The models used here are hidden markov models (HMMs) with Gaussian mixture emissions. In training, a binary HMM was assumed and mixture components for each were learned. For classification, we create an HMM with 2*M states, for which each binary state is replicated M times to temporally force classification to favor lasting features of a particular class. This helps with mitigating false positives ( sounds classified to be applause when they are actually caused by intermittent clap-like ambient sounds such as clinks or bangs). The trained models contain in the order of 10-20 mixture components for each class.

Implementation Details

Classifying audio events often require both temporal and frequency domain signatures to be learned from raw data. For the specific task of applause detection, we experimented with Auditory Filterbank Temporal Envelope (AFTE) features.
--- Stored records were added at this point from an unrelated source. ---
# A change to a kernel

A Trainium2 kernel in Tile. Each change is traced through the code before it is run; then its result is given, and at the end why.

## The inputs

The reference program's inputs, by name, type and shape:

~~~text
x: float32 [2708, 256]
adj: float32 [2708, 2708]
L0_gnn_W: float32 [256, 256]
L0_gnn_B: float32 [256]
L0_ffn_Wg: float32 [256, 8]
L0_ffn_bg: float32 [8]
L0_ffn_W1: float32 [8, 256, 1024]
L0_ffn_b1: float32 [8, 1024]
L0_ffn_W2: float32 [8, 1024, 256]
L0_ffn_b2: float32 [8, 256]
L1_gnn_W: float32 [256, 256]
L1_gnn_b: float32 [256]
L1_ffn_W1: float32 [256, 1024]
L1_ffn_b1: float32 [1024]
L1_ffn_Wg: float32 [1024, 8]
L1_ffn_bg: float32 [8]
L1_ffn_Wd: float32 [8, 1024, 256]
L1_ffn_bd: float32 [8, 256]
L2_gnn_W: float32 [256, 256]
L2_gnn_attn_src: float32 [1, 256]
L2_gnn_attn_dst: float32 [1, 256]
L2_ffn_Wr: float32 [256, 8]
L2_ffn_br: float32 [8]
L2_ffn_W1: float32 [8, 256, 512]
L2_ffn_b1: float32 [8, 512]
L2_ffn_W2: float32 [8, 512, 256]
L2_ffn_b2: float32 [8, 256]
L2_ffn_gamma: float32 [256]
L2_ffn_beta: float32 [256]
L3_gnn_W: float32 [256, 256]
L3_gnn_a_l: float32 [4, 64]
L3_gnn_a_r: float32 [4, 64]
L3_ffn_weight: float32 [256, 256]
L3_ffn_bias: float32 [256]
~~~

We used a raw audio signal collected by a microphone accessor at a sampling rate of 48kHz. For feature extraction, we used 1/3 s windows with an overlap window of 3200 samples (i.e., features were extracted at a rate of 15 fps). We used a filterbank of 8 channels and optimized center frequencies of the (bandpass) filterbank to be [377, 524, 707, 934, 1217, 1568, 2000, 2800] Hz, respectively. The output stream of each filter was processed by a low pass filter for detecting the envelope, and we finally took a 64-point FFT of each to yield features.

As the objective of the features is to accurately identify audio envelopes belonging to applause vs non applause sounds, we ranked the features based on their discriminatory power using a combination of t-test, entropy, and KL Divergence criteria, and selected 10-20 features that are most influential in separating positive and negative samples. Note that there exist more complex feature selection/transformation/dimensionality reduction methods that could be applied (e.g., PCA), but simple selection worked well in our case. Also, note that the feature dimension dramatically affects the success probability of the HMM training phase.

Real-time Performance

Note that at the given frame rate, we need to perform feature extraction per frame at about 60ms for real-time classification. We perform all filtering operations of the AFTE filters, as well as the envelope extraction using Overlap-and-add FFT, with a thread pool where each channel of the filterbank is handled by a separate thread. The java implementation of the feature extractor is available here as part of the Ptolemy tree.

Execution

decoding/applause.sh can be run as a WebSocket app via websocketd. We extract feature vectors using a CapeCode swarmlet and stream these to gmtkOnline ( using WebSockets), which returns decoded streams to the swarmlet. After processing the decoded stream through a smoothing filter, the results are ready to be processed by other applications.